__THE TASK__.
The output should be the line containing "pieces_at(i + T_AHEAD)" and every later line of the records, exactly as written, and nothing else.

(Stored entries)
----
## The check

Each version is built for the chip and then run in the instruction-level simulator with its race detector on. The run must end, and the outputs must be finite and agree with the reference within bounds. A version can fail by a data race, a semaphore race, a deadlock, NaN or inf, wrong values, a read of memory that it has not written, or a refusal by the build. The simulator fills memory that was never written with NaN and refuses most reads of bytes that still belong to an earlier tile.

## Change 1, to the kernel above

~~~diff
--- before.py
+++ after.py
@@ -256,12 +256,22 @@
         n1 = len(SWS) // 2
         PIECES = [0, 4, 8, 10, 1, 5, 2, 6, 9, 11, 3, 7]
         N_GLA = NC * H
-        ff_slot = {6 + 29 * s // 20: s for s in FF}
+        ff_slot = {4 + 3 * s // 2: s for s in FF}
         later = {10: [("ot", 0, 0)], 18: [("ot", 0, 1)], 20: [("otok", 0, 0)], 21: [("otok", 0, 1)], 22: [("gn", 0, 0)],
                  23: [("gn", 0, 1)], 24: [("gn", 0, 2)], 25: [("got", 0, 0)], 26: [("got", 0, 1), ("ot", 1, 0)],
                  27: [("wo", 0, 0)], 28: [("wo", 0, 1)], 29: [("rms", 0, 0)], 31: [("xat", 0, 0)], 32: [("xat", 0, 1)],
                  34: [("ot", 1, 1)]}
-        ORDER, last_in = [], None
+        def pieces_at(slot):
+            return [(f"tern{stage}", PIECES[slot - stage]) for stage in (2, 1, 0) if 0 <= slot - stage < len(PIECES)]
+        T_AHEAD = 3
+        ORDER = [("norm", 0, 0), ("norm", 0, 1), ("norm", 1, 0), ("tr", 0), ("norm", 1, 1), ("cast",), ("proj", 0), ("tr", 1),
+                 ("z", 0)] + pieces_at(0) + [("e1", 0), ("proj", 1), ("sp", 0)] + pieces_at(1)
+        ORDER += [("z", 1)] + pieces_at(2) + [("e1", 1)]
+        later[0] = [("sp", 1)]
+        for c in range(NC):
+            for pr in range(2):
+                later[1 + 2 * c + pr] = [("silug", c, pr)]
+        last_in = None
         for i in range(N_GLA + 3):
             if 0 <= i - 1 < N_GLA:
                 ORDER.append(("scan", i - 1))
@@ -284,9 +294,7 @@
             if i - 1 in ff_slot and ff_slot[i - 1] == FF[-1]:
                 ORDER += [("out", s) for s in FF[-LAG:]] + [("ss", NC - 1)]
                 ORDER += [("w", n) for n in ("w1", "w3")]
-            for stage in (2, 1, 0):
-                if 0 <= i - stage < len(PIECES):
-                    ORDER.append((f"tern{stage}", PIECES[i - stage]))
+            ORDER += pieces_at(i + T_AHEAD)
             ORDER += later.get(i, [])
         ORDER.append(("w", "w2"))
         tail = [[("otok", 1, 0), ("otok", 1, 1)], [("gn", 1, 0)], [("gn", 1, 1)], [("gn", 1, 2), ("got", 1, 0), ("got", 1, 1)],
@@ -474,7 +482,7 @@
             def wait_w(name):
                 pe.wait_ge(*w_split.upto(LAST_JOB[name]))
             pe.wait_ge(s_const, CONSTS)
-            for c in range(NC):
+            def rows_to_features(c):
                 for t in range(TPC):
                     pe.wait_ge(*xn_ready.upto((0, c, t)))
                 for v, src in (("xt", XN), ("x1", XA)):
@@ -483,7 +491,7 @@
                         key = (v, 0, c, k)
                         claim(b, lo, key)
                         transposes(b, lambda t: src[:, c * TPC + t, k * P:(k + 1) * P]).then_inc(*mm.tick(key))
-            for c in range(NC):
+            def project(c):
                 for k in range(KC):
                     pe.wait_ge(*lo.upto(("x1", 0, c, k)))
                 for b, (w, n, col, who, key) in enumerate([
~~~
----
__RESPONSE TO THE TASK__.
+            ORDER += pieces_at(i + T_AHEAD)
             ORDER += later.get(i, [])
         ORDER.append(("w", "w2"))
         tail = [[("otok", 1, 0), ("otok", 1, 1)], [("gn", 1, 0)], [("gn", 1, 1)], [("gn", 1, 2), ("got", 1, 0), ("got", 1, 1)],
@@ -474,7 +482,7 @@
             def wait_w(name):
                 pe.wait_ge(*w_split.upto(LAST_JOB[name]))
             pe.wait_ge(s_const, CONSTS)
-            for c in range(NC):
+            def rows_to_features(c):
                 for t in range(TPC):
                     pe.wait_ge(*xn_ready.upto((0, c, t)))
                 for v, src in (("xt", XN), ("x1", XA)):
@@ -483,7 +491,7 @@
                         key = (v, 0, c, k)
                         claim(b, lo, key)
                         transposes(b, lambda t: src[:, c * TPC + t, k * P:(k + 1) * P]).then_inc(*mm.tick(key))
-            for c in range(NC):
+            def project(c):
                 for k in range(KC):
                     pe.wait_ge(*lo.upto(("x1", 0, c, k)))
                 for b, (w, n, col, who, key) in enumerate([
~~~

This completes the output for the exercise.